Table 1. AUC on TEST464 and TEST_EXP53.

	TEST464	EXP53_All	EXP53_Short	EXP53_Long
MoRFMLP	0.806	0.792	0.818	0.781
ANCHOR	0.605	0.615	0.683	0.586
MoRFpred	0.675	0.620	0.673	0.598
PROMIS	0.790	0.818	0.823	0.815
MoRFCHiBi	0.743	0.712	0.790	0.679
MoRFCHiBi_Light,	0.777	0.799	0.869	0.770
MoRFCHiBi_Web	0.805	0.797	0.886	0.758
OPAL	0.816	0.836	0.870	0.823

shows the AUC values of these methods that run on these two test sets. Since TEST_EXP53 contains long MoRF regions, we not only compare the AUC values on the overall dataset (EXP53_all), but also compare the AUC values on the datasets that only contain long MoRF regions (EXP53_long) and short MoRF regions (EXP53_short), respectively. In these methods, MoRF_{CHiBi_Web}, MoRF_{CHiBi_Light} and OPAL are combined component predictors. They usually perform better than individual predictors. The bold data in Table 1 indicate the best values in individual and combined component predictors, respectively. Our method is an individual predictor, so we mainly compare with ANCHOR, MoRFpred, MoRF_CHiBi and PROMIS, which are also individual predictors. From Table 1, MoRF_MLP obtains a higher AUC on the TEST464 set, and PROMIS gets a higher AUC on the TEST_EXP53 set.
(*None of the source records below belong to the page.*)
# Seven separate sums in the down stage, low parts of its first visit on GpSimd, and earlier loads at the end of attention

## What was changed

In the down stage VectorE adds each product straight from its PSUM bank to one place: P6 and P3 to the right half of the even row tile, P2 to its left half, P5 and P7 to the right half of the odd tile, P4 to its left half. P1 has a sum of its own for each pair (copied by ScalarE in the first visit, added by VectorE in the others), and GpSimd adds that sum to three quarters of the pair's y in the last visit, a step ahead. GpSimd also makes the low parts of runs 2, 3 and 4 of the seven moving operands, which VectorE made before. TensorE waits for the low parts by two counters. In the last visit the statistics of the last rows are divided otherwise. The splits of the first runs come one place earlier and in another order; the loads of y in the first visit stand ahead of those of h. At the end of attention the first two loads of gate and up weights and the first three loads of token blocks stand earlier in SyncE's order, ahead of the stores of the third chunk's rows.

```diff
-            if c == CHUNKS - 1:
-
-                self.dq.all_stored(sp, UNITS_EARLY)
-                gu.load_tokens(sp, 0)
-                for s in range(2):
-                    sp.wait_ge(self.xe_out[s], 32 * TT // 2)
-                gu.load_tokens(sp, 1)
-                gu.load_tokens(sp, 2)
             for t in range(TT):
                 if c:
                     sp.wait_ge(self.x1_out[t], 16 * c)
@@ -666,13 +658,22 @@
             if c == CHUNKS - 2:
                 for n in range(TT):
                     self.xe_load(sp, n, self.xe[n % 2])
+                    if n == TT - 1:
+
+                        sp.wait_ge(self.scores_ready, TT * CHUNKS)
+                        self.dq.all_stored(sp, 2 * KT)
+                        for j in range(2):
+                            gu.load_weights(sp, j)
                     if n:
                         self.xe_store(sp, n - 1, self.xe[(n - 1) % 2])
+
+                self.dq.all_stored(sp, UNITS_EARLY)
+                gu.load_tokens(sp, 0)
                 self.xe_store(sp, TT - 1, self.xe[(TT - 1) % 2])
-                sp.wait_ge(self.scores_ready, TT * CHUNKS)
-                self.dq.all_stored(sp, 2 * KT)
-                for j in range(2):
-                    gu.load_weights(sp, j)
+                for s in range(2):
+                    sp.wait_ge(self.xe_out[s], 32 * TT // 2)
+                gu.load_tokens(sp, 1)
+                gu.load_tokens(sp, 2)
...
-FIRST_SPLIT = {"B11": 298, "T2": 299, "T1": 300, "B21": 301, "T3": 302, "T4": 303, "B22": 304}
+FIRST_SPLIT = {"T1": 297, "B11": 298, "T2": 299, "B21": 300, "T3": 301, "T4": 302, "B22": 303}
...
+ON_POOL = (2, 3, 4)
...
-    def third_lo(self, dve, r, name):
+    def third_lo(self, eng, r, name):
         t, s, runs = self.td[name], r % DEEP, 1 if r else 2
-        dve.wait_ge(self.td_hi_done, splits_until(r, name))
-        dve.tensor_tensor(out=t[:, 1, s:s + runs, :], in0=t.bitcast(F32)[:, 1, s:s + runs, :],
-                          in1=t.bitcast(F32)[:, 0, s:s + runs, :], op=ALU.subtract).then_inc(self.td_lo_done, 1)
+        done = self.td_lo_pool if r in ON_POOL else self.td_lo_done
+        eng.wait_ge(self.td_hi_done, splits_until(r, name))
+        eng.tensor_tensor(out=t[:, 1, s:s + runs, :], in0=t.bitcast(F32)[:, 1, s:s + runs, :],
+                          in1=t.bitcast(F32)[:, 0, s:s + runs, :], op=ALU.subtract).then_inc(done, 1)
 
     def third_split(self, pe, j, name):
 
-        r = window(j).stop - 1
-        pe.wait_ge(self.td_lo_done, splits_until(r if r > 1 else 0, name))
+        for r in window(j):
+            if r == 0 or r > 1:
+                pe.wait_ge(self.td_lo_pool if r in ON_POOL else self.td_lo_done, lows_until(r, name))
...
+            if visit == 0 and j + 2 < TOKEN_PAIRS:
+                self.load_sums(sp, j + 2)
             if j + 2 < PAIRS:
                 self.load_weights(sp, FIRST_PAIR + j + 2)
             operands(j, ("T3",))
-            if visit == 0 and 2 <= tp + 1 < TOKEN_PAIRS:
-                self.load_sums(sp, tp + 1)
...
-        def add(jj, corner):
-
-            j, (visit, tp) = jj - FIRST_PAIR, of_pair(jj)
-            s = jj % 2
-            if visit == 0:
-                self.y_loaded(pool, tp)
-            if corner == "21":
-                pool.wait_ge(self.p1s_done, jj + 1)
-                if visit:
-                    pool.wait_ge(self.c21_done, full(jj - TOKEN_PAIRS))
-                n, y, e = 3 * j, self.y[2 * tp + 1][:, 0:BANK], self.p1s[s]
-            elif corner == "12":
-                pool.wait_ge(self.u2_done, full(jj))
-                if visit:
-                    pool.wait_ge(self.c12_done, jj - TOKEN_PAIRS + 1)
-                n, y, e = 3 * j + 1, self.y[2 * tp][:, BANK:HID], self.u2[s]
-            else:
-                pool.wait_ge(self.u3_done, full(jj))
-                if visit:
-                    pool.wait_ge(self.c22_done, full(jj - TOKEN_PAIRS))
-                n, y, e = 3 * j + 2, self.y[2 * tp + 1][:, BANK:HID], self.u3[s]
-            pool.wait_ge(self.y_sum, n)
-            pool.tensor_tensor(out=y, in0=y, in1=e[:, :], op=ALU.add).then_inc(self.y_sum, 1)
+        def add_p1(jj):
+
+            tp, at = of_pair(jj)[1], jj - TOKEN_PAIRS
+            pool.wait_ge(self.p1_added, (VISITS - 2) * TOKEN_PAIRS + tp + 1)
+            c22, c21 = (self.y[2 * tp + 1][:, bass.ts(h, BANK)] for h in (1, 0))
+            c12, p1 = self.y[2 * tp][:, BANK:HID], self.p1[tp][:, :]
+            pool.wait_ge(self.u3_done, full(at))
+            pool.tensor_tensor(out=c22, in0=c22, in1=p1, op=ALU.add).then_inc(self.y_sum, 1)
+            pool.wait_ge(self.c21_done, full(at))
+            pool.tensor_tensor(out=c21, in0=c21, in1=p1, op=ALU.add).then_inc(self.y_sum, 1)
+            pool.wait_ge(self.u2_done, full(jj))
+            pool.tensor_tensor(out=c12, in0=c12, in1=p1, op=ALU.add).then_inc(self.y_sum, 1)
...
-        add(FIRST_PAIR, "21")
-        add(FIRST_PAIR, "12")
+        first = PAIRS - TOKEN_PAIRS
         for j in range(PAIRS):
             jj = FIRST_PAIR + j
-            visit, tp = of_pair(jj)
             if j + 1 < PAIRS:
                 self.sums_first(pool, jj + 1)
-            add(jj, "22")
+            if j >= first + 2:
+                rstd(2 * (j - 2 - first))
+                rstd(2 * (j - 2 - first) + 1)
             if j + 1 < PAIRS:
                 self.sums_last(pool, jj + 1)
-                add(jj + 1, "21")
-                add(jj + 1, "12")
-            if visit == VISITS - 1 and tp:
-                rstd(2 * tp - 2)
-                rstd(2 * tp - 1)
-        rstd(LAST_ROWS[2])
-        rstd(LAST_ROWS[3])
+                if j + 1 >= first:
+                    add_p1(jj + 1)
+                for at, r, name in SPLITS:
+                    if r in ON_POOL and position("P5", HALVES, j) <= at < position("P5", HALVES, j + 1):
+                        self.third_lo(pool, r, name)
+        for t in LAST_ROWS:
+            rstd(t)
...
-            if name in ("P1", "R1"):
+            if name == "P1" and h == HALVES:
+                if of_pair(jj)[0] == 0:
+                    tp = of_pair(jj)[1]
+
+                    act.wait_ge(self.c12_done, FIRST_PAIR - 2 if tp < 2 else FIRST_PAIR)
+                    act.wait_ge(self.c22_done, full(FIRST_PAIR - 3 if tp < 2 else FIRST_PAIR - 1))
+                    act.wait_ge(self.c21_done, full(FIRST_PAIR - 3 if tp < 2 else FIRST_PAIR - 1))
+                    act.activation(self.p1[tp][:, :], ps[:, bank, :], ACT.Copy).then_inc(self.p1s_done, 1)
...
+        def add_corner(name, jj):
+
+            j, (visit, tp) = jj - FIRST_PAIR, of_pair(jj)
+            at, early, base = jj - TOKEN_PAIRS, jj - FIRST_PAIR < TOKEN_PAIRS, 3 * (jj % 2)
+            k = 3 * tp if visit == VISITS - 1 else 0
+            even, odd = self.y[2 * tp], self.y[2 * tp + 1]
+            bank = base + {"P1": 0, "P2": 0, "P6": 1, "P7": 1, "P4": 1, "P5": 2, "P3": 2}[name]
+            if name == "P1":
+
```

In addition, to further analyze the prediction performance of these methods, we also calculate the FPR values at different TPR on TEST464 and EXP53_all sets, as shown in

Table 2. FPR at different TPR on TEST464 and EXP53_all.

	TPR = 0.2		TPR = 0.3		TPR = 0.4
	TEST464	EXP53_All	TEST464	EXP53_All	TEST464	EXP53_All
MoRFMLP	0.015	0.030	0.029	0.051	0.051	0.079
ANCHOR	0.079	0.104	0.163	0.173	0.246	0.263
MoRFpred	0.033	0.083	0.071	0.146	0.143	0.221
PROMIS	0.031	0.032	0.069	0.056	0.103	0.081
MoRFCHiBi	0.031	0.031	0.063	0.064	0.104	0.125
MoRFCHiBi_Light,	0.020	0.016	0.040	0.043	0.073	0.068
MoRFCHiBi_Web	0.016	0.016	0.033	0.033	0.057	0.061
OPAL	0.025	0.015	0.052	0.029	0.074	0.056

. From Table 2, MoRF_MLP gets the lowest FPR when TPR is set to 0.2, 0.3 and 0.4 in five individual predictors, which indicates that MoRF_MLP can obtain higher TPR at low FPR. Therefore, as an individual predictor, MoRF_MLP is competitive.

4. Conclusions

In this paper, we propose a new method, MoRF_MLP, to predict MoRFs. We employ the sequence properties as well as the evolutionary information to train two distinct MLP neural networks. The sequence properties contain 13 physicochemical properties and 3 structural properties, and are extracted by preprocessing using 3 different windows. The evolutionary information is extracted from PSSM and preprocessed by the same windows as sequence properties. Then, the outputs of the two MLP neural networks are utilized to predict MoRFs based on Bayes rule. Finally, we test MoRF_MLP using TEST464 and TEST_EXP53 sets. Compared to other individual predictors, the simulation results show that MoRF_MLP achieves higher AUC on TEST464 set, and gets higher TPR at low FPR on TEST464 and EXP53_all sets.